Thermodynamic analysis on the mineralization of trace organic contaminants with oxidants in advanced oxidation processes

There is a growing demand for the efficient treatment of organic polluted wastewaters by advanced oxidation processes (AOPs) which calls for the determination of the mineralization order of ease for the organic contaminants with oxidants. The mineralization abilities of organic contaminants in AOPs are investigated in this work. Photocatalytic experiments for three representative organic contaminants are carried out, and their corresponding reaction rates are determined experimentally.
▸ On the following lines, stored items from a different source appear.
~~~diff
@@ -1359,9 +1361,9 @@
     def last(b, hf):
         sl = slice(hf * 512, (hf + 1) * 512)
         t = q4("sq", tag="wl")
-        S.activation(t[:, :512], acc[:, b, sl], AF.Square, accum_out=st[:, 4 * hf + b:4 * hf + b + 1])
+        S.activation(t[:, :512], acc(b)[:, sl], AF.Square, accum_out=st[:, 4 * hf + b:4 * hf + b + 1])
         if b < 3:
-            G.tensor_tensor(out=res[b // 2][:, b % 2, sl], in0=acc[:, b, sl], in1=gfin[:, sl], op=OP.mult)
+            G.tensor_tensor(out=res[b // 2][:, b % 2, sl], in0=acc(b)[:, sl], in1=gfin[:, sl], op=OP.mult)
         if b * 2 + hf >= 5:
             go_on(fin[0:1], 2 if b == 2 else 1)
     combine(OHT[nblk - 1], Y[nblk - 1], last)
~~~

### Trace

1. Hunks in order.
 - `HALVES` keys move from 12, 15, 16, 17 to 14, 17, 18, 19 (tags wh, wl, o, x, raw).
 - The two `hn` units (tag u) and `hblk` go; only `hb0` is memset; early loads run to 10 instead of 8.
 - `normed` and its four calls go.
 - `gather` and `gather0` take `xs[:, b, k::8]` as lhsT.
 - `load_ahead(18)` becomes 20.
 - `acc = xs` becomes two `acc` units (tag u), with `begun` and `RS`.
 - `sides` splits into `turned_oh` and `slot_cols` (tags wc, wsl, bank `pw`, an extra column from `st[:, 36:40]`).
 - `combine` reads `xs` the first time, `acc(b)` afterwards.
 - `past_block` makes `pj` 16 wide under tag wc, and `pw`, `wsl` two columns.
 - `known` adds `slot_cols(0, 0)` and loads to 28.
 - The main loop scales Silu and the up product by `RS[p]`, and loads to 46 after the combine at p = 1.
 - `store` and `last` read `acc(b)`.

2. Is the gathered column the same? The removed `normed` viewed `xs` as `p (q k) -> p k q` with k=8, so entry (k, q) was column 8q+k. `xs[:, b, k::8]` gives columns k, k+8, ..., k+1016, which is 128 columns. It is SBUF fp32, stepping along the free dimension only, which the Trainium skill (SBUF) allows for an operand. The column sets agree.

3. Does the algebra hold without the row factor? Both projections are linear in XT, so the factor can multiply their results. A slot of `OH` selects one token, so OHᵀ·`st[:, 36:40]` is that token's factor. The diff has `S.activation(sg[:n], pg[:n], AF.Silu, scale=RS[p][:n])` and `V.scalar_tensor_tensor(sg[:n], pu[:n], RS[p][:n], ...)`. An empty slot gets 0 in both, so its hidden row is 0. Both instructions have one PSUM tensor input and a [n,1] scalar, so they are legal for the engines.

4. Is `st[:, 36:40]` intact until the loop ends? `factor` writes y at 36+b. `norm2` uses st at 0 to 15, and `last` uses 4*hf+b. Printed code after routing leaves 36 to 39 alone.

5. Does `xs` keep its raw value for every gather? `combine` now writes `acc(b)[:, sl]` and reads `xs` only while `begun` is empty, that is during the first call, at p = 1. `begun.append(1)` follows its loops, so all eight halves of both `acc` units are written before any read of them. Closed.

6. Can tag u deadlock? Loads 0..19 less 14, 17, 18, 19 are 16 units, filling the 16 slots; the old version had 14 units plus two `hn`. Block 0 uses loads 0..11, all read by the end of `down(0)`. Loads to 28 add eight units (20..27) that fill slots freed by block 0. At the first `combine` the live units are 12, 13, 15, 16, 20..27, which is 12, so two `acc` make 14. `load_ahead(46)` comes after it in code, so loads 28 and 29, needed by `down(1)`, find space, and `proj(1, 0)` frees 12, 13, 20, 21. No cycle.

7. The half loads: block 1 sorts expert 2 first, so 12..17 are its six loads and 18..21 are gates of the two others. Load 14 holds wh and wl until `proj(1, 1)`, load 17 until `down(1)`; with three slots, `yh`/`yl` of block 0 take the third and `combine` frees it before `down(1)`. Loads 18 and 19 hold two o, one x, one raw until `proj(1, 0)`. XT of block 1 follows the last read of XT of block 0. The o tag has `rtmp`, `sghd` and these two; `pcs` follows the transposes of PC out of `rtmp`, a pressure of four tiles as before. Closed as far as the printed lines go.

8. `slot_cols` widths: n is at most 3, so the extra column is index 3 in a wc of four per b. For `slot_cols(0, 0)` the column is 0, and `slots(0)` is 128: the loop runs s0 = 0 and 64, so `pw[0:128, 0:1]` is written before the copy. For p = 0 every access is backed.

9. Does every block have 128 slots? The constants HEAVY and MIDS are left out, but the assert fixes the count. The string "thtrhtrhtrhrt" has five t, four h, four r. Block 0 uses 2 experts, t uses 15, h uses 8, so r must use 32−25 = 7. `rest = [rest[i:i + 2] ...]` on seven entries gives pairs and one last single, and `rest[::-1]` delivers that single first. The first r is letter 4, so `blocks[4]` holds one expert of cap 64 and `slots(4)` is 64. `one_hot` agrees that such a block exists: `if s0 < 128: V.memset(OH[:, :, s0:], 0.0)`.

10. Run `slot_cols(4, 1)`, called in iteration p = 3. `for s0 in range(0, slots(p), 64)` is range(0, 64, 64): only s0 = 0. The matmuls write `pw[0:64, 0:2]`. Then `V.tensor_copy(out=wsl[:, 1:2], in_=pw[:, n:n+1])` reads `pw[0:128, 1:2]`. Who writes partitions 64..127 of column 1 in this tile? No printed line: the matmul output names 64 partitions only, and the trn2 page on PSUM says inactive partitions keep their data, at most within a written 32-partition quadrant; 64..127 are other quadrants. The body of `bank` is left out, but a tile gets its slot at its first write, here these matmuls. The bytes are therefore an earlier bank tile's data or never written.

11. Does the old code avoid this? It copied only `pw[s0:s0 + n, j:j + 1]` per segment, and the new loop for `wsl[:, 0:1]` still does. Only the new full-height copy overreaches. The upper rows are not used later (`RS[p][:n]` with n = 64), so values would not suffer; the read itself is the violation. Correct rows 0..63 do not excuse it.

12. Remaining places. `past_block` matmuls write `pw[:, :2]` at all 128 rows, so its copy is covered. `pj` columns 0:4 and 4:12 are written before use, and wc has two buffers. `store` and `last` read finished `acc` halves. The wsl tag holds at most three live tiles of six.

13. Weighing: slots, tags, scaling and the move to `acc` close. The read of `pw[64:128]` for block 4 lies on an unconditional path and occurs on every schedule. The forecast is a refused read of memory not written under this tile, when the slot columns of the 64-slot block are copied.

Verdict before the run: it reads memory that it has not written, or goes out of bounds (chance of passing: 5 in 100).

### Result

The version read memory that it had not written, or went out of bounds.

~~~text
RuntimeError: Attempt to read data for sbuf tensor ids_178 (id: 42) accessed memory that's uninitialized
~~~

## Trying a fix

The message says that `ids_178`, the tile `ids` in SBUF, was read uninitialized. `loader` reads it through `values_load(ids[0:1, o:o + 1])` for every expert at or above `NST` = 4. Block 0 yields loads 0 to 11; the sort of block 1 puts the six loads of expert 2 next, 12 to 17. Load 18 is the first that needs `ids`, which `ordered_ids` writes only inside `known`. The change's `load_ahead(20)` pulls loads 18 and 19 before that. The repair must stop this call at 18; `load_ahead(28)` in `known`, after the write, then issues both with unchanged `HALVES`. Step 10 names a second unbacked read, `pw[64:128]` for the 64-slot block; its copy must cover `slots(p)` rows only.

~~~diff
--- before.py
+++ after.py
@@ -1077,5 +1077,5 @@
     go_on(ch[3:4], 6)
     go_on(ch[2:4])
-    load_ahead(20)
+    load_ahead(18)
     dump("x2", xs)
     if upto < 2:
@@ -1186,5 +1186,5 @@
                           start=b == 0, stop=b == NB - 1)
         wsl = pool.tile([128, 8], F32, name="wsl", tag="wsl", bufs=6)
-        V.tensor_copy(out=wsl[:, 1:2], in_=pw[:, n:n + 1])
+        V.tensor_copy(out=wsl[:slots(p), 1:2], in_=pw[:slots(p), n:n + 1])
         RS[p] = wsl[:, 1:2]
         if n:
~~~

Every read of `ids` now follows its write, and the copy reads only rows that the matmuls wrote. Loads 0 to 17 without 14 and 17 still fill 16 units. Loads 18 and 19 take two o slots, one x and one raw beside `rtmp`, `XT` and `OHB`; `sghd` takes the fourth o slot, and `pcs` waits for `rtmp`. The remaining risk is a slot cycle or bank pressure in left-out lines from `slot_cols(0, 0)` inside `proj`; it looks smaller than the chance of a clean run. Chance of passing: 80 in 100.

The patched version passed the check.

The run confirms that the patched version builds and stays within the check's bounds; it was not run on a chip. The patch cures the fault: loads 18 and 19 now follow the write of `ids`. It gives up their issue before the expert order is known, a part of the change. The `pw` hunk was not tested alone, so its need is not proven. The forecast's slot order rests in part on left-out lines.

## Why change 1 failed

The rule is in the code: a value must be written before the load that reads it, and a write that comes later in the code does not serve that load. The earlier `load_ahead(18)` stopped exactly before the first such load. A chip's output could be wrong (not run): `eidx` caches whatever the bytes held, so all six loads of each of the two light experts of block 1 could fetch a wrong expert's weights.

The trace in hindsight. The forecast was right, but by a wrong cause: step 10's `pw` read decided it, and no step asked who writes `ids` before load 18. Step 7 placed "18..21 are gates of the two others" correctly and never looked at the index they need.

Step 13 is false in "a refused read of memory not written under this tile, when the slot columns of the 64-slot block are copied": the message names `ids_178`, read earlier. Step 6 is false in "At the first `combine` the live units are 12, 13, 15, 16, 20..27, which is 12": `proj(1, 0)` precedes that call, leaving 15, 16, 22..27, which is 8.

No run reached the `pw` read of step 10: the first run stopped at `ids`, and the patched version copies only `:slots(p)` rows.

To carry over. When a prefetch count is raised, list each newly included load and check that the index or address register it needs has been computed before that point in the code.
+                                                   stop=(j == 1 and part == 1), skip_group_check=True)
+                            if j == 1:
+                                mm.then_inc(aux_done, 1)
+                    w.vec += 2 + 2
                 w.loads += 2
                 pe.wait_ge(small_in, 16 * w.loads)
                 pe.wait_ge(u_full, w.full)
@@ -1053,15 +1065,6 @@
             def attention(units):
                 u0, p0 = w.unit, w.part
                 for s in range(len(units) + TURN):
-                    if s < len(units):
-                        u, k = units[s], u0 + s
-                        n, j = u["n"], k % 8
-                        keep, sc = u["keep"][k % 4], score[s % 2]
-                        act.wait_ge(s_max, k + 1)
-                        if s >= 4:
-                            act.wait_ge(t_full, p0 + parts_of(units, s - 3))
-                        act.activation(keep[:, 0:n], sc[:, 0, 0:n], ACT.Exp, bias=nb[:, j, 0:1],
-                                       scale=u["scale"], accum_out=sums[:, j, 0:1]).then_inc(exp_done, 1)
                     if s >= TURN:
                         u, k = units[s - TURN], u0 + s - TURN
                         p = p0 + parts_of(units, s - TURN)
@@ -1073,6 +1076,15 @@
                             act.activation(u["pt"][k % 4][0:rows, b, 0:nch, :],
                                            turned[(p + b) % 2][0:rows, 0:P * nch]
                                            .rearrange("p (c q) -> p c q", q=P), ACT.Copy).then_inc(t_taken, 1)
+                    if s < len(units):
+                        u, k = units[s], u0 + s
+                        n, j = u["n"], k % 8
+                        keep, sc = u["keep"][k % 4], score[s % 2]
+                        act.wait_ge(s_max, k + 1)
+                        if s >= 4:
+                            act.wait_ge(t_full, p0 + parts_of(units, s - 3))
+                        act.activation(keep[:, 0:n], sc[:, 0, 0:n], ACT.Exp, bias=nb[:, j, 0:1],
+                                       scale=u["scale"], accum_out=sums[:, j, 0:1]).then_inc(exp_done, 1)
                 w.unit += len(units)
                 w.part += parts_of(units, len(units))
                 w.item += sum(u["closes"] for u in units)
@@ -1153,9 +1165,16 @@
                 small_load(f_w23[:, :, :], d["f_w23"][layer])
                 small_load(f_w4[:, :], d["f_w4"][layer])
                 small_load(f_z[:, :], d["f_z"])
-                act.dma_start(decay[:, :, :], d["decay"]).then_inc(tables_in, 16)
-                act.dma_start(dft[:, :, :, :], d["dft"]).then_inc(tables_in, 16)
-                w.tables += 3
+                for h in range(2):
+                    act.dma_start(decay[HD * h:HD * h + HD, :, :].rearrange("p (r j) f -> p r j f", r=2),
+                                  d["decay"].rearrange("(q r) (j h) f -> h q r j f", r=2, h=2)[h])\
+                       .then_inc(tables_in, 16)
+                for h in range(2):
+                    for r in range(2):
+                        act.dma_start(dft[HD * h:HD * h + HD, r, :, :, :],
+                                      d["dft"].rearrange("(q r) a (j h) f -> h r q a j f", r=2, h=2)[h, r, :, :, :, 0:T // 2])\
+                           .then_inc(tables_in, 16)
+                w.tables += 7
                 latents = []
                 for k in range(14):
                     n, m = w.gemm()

Meanwhile, molar Gibbs free energy changes Δ_rG_m^°for the reactions of 31 organic contaminants (10 chlorinated hydrocarbons, four brominated hydrocarbons, 11 aromatic hydrocarbons and their derivatives, three chloroacetic acid, and three chloroacetyl chloride) with oxidants of ·OH, H₂O₂, ·O^-, O₃, and O₂ are calculated, and the mineralization order of ease is determined theoretically on the basis of Δ_rG_m^°. The agreement of the theoretical and experimental mineralization abilities for most of the organic contaminants investigated implies the reliability of the determination of the mineralization ability from the magnitude of G_m^°for the mineralization of trace organic contaminants. Results also show that for most of the organic contaminants studied, the mineralization abilities are ·OH > H₂O₂ > ·O^- > O₃ > O₂, and the mineralization ability of the organic contaminants depends on not only the oxidants but also the structure and properties of the organic contaminants themselves, and the degradation reaction products.